Joy’s Rant List, Volume 23: Just Fix the D#$% Sink!!!!

I hate handy men – especially BLACK handy men.

It is NOT because they are A) Black or B) Any more inept or inefficient as any other race of handy men.

I hate them because they A) Try to HOLLA while they are supposed to be handling work and B) It seems like they extend their work at my house so they can boost their chances at getting their mack on. Dude! I would be much more inclined to think favorably of you if you didn’t take 3 weeks to do this 2-day job!!!

Let’s go through some history, shall we? And you can tell me if you’ve run into the same ish, or is it just ME?!?!

January 2004: I had just bought my house in Orlando and wanted to gut out the kitchen for an upgrade. One of my frat brothers had a friend who he said could do the work. Now, the frat brother was pretty reliable, so I figured “birds of a feather…” I was SOOO wrong. This dude – with ass crack for days, a scraggy beard, and apparently only the clothes on his back – comes to my house. I open the door to the scent of a pack of Cools, smoked in a sewer 10 minutes ago.

He immediately gives me ‘the look’. Ladies, you know that look! That lascivious “Yeah, I’d like to hit that” grin where they look you up and down. I call it eye rape. So I am standing there getting eye raped in the door of my own house, and finally this guy introduces himself. Ten minutes later, we hammer out a deal. If I bought all the supplies, he would remove all the old cabinets and appliances from the kitchen and install all my new stuff. He said it would take about 5 days, and he would charge me $500 for labor. Deal. (As a reference, Lowes said they would do it for $1500.)

At first, I am impressed because all the old stuff is out of the kitchen and disposed of in 24 hours. Cool! But then, the shullbit starts.
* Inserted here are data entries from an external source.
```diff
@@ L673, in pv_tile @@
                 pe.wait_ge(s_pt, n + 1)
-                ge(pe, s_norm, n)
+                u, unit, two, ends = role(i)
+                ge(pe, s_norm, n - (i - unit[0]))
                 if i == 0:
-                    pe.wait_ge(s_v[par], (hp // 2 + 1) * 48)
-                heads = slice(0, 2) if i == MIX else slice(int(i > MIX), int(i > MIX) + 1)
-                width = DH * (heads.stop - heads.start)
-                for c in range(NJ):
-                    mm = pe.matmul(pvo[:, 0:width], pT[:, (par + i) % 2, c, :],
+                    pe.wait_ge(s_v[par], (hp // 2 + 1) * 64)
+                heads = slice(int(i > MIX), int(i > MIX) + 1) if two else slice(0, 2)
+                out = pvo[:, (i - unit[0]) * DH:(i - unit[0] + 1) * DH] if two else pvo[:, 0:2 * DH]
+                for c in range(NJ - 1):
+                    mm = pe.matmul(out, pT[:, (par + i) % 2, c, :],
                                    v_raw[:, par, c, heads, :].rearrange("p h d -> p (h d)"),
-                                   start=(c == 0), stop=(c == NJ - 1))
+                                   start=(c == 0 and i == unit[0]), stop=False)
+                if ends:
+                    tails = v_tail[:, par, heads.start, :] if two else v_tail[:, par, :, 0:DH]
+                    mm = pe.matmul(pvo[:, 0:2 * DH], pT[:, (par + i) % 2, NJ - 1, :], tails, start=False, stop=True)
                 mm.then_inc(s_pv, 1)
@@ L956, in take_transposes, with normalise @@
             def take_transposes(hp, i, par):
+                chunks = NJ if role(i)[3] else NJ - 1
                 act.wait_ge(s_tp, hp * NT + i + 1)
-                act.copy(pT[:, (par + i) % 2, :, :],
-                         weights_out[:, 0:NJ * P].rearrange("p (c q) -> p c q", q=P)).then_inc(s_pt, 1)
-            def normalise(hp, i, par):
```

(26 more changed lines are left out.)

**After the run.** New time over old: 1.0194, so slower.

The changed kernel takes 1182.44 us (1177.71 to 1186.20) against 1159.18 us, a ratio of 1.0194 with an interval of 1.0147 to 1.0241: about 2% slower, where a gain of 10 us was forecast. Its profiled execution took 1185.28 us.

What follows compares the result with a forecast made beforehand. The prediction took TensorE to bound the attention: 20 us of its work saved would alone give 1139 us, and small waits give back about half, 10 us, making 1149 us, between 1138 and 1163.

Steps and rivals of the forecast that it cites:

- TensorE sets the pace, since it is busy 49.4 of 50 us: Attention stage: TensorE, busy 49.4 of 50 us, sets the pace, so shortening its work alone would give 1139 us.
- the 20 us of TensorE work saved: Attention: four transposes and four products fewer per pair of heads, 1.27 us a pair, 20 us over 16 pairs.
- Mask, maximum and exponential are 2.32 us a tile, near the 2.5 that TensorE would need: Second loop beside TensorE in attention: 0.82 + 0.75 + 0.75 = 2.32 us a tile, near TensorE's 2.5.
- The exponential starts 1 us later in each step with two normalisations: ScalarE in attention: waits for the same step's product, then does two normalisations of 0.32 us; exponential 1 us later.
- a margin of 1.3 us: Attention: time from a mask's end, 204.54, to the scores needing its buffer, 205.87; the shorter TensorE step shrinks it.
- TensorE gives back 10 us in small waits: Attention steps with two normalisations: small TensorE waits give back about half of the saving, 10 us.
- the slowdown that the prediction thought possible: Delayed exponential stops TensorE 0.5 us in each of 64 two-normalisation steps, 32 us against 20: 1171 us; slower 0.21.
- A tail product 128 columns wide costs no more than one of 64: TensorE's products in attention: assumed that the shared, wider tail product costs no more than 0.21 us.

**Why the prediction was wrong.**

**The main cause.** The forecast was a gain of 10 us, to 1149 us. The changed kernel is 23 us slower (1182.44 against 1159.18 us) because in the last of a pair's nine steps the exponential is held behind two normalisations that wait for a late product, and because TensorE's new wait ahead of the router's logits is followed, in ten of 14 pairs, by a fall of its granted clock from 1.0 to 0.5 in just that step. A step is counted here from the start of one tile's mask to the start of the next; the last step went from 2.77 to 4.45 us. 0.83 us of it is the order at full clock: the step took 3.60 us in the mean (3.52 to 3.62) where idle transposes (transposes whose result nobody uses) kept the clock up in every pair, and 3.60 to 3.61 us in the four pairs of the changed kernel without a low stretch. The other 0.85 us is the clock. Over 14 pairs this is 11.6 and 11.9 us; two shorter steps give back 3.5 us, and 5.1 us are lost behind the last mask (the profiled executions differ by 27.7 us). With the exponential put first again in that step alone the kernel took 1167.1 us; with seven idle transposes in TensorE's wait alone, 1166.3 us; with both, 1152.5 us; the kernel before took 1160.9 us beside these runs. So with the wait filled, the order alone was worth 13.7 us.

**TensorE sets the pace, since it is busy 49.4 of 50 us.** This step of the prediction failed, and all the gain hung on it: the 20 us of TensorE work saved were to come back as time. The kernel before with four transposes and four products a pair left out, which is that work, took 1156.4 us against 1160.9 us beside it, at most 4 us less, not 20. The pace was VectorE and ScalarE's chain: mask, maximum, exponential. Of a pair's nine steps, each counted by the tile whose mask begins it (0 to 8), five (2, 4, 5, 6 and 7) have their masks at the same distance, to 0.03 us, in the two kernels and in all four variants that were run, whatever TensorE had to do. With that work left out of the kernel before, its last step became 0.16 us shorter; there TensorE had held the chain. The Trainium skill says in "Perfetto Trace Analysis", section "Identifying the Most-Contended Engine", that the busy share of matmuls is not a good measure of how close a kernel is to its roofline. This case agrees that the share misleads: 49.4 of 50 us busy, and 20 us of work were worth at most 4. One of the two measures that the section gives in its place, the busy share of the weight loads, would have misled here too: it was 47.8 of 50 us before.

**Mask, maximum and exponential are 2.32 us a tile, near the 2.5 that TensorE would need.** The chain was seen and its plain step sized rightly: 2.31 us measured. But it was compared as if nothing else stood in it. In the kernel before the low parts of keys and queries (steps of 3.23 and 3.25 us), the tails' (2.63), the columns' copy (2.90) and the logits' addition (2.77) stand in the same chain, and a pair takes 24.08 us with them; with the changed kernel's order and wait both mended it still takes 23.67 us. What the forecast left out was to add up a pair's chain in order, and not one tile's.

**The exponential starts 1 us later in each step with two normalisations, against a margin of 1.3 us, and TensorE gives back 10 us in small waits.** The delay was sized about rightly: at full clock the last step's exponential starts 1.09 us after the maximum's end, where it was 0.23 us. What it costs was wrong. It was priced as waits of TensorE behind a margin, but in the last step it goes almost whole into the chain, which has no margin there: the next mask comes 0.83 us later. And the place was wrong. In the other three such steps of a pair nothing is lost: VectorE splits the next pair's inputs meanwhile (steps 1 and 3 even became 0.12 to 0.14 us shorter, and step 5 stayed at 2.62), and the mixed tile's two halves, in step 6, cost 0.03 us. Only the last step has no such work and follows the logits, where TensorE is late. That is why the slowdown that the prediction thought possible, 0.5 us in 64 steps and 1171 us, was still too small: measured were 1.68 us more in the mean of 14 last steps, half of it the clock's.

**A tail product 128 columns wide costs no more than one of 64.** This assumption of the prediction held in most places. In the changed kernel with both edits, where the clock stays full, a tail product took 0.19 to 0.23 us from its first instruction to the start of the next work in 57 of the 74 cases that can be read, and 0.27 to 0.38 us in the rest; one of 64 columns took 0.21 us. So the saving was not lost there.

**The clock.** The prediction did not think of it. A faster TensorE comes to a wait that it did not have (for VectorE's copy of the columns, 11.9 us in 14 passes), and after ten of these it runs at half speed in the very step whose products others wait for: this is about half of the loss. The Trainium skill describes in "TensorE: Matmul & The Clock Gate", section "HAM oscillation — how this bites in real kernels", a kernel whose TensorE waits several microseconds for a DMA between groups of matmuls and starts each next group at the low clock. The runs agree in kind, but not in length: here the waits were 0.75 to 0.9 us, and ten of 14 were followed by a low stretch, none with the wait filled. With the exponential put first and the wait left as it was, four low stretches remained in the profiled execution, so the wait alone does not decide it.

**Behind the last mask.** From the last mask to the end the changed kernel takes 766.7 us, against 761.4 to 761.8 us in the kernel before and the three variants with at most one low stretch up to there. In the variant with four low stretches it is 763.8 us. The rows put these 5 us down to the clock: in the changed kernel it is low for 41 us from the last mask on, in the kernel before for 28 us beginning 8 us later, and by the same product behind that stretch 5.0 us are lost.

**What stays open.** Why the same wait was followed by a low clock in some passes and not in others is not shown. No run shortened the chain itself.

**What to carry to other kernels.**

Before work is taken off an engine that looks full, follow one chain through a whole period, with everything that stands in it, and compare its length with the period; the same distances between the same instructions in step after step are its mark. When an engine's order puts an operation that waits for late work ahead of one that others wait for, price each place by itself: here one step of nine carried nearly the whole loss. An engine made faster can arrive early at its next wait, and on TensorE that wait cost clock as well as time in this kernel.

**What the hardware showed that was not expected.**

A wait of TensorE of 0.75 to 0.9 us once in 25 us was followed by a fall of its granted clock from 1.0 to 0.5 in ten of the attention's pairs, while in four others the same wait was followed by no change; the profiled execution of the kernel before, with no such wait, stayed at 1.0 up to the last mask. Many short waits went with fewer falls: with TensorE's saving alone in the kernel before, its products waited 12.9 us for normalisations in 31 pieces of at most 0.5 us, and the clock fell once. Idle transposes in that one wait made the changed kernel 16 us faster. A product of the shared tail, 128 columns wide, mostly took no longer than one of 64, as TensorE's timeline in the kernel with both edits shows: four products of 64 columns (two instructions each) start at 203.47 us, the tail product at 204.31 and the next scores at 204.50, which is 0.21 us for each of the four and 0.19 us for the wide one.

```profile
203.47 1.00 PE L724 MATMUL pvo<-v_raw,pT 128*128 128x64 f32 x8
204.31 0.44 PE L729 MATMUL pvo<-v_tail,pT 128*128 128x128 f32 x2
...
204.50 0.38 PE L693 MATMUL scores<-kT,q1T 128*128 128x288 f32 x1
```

The next day he is randomly cutting wood and telling me about the 11 kids he’s got by 8 different women because women find him irresistible. (Yeah, I’mma tell Diddy to try “ass crack, scraggy beard, cigarettes in the sewer” as the base for his next cologne…) He claims that if I had a man like him, I wouldn’t ever have to worry about anything. I asked if he had ever married any of his babies’ mommas. “No.” He said it like I asked if he had ever jumped to the moon.

On Day 3 of “5,” he hasn’t done anything with the wood, the cabinets, the sink… But tells me he is doing my job in the evenings while he works on “rich White People’s homes” during the day. He is also charging me a whole lot less than he charges them. THAT IS NOT MY PROBLEM! I didn’t ask for a discount! I asked you to do the work!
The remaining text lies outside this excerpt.